Posted on 04/07/2010 7:12:24 PM PDT by SunkenCiv

Oxford University is involved in a research project to unearth 30,000 year old climate records, before they are lost forever. The rings of preserved kauri trees, hidden in New Zealand's peat bogs, hold the secret to climate fluctuations spanning back to the end of the last Ice Age... carbon dating and other analyses of the kauri tree rings. The trees store an immense amount of information about rapid and extreme climate change in the past. For instance, wide ring widths are associated with cool dry summer conditions... Tree rings are now known to be an excellent resource for extracting very precise and detailed data on atmospheric carbon from a particular time period.

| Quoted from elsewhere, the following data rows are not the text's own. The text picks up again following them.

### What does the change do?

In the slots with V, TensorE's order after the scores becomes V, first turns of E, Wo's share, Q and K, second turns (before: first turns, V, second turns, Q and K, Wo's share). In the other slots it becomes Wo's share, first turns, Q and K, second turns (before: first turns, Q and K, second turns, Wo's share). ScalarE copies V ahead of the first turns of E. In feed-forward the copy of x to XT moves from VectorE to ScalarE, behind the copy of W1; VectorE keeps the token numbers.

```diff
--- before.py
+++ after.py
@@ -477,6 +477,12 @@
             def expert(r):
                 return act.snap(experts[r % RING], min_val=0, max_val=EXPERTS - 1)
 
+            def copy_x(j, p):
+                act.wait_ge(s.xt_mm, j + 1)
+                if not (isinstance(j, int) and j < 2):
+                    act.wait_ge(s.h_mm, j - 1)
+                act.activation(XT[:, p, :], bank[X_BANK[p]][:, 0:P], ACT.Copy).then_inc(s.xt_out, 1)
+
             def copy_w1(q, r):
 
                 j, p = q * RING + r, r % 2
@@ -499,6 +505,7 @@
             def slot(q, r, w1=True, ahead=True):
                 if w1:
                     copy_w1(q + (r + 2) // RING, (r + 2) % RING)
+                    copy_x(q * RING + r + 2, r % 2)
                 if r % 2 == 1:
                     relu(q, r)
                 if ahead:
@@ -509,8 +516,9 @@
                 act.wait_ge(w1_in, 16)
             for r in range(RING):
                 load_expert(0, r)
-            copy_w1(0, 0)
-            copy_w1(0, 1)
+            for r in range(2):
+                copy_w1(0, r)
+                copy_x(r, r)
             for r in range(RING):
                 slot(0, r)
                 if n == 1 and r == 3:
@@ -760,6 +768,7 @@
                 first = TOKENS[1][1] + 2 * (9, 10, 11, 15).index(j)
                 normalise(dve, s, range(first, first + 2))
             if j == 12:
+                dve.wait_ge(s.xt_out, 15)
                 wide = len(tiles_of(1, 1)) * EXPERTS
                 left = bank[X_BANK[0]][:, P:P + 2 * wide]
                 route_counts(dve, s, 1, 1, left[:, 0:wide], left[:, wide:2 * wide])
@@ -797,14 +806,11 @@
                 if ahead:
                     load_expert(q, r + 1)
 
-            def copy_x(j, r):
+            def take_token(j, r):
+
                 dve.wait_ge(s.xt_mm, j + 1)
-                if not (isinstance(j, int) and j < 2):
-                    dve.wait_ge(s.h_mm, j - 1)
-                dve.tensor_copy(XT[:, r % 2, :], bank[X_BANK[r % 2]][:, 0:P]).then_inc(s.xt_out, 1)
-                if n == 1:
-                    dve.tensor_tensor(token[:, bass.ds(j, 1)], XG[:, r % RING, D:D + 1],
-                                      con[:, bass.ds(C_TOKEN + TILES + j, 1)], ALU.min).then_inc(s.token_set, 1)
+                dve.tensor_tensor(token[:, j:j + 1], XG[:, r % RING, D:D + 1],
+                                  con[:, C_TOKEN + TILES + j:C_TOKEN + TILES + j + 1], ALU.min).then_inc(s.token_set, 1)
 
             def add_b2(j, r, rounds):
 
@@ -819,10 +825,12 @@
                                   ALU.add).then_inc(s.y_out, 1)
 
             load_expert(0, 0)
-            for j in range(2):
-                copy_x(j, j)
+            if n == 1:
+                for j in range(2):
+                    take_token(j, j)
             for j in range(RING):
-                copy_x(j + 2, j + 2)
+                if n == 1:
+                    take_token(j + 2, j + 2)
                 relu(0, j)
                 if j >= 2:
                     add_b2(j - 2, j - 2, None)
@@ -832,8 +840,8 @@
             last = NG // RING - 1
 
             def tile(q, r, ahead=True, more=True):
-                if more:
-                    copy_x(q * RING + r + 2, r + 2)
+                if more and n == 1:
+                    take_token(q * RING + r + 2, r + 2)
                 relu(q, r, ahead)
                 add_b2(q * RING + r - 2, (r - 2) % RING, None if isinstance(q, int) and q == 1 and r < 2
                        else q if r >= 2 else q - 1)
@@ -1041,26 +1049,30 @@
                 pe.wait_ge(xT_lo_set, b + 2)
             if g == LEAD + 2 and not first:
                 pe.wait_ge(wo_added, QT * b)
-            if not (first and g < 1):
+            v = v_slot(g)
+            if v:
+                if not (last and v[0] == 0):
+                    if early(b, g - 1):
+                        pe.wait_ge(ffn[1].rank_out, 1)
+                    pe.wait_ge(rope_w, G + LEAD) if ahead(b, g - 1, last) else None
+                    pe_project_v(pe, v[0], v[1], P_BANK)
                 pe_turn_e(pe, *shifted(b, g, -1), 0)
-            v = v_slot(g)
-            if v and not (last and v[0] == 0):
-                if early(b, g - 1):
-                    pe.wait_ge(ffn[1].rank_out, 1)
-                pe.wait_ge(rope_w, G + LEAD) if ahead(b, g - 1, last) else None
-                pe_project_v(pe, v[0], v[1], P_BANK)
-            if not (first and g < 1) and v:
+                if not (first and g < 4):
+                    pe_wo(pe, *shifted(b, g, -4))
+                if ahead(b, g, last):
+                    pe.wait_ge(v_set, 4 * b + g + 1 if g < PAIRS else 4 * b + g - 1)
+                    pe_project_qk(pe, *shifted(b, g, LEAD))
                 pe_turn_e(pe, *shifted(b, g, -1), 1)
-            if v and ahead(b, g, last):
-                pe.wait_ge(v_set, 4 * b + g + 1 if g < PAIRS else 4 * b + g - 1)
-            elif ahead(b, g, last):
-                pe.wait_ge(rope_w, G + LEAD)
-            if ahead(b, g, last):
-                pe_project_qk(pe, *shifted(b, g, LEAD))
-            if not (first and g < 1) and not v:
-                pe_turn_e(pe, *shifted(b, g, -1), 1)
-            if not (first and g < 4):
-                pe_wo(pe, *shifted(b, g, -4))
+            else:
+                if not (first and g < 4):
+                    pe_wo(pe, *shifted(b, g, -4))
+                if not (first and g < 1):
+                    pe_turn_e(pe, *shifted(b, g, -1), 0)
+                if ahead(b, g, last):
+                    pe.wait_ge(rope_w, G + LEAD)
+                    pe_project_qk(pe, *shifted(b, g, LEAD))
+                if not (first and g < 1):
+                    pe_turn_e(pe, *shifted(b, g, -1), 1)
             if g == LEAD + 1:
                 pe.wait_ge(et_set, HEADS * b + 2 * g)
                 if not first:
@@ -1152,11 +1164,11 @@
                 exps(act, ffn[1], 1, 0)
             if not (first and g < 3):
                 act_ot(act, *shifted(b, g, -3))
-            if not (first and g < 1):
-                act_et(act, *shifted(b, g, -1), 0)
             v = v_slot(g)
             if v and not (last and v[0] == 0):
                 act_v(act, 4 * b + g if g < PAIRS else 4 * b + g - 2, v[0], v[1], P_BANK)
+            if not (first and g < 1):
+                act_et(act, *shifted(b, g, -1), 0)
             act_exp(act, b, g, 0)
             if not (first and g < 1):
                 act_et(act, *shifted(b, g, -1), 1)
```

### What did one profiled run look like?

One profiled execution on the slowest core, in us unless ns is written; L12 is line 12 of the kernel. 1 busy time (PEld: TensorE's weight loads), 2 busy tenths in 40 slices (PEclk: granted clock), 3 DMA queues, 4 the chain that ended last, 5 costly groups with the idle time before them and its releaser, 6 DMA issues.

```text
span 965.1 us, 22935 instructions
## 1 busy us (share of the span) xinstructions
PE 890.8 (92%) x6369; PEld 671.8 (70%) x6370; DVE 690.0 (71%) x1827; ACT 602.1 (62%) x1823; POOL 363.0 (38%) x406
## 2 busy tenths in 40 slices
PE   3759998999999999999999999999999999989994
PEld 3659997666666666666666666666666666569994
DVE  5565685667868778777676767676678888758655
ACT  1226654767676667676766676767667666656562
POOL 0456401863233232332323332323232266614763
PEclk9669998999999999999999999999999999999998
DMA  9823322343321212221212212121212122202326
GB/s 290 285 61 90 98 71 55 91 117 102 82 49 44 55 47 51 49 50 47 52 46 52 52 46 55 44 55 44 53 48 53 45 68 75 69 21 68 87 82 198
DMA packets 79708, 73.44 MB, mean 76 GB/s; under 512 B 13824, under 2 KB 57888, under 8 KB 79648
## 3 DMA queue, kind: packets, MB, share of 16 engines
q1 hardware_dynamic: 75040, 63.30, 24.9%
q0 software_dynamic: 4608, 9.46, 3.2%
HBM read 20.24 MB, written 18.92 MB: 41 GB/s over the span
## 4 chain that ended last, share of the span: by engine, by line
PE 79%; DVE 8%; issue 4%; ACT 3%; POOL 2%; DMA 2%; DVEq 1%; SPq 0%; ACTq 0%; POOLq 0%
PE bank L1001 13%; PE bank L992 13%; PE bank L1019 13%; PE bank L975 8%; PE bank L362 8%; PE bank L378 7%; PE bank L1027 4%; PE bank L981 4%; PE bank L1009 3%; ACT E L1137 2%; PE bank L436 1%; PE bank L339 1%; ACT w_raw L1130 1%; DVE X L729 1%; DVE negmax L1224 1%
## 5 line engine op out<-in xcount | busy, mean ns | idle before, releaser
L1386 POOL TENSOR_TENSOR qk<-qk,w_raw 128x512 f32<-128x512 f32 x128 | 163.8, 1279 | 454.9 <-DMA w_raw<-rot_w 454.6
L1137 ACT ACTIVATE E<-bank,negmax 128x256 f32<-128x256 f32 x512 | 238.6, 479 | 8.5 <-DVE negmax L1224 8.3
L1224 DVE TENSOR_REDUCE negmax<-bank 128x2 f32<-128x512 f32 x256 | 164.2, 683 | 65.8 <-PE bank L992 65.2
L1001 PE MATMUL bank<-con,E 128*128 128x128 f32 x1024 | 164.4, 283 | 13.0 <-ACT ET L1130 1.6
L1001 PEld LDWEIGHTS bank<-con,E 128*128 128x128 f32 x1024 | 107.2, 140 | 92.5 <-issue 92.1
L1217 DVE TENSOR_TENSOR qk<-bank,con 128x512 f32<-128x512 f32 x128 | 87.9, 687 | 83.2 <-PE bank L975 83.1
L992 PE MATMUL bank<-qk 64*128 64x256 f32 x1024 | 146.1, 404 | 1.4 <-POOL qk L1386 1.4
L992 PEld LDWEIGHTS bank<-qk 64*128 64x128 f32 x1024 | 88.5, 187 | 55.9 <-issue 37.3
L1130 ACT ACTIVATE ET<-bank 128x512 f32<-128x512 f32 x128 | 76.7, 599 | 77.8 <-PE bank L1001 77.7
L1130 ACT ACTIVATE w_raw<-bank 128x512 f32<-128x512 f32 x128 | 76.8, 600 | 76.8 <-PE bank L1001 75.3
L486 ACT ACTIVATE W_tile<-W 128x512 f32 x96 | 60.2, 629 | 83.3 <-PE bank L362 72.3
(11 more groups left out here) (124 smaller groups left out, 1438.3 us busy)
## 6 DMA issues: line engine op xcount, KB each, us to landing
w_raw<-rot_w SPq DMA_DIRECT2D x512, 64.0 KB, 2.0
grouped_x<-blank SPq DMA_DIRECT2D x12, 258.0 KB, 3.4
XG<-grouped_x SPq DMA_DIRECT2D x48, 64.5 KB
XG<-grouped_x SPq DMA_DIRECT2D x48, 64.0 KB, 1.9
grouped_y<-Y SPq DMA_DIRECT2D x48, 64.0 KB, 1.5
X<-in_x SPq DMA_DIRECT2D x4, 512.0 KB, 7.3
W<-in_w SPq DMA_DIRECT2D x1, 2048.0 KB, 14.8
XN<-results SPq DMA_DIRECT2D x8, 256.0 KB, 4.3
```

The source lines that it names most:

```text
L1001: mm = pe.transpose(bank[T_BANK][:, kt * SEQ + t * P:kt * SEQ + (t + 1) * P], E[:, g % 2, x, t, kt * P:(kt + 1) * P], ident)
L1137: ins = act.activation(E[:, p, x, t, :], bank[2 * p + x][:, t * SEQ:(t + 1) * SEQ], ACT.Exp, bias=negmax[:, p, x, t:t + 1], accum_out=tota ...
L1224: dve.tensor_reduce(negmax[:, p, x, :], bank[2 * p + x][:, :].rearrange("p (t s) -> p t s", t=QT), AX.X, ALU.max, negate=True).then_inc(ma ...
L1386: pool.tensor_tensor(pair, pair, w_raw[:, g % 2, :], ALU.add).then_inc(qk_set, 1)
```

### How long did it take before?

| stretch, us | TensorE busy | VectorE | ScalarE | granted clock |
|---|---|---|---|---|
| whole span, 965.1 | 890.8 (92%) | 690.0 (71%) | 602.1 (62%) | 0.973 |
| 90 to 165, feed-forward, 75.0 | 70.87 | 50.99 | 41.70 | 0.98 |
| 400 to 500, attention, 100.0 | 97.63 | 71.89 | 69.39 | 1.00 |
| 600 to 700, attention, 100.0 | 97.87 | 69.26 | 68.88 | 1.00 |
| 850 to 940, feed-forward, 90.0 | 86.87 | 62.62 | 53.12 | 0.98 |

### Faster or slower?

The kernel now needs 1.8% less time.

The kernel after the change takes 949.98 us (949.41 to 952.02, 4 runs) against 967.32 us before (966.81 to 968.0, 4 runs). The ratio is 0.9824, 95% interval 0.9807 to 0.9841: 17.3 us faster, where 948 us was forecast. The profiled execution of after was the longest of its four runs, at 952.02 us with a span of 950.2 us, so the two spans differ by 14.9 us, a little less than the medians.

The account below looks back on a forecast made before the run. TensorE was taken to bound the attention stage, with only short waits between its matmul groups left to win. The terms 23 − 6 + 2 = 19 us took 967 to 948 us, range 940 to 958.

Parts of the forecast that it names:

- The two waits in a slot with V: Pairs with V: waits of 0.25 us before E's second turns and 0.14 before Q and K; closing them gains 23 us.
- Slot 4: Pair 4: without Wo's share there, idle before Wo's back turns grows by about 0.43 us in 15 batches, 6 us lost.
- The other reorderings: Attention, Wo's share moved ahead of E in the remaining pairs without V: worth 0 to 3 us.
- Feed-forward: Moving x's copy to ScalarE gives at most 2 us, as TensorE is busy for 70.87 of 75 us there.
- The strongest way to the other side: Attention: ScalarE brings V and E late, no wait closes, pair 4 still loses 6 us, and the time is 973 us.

Therefore this study could help plug a large gap in our knowledge of climate change by extending historical weather records that only date back to the mid-nineteenth century... The research will focus on the last 30,000 years, but some trees date back 130,000 years. The period towards the end of the last Ice Age is particularly difficult to understand. This unique archive of kauri trees is likely to be lost within the next ten years because the timber is so highly-prized for furniture, arts and crafts. Kauri (Agathis australis) are conifer trees buried in peat bogs across northern New Zealand.

(Excerpt) Read more at sciencedaily.com ...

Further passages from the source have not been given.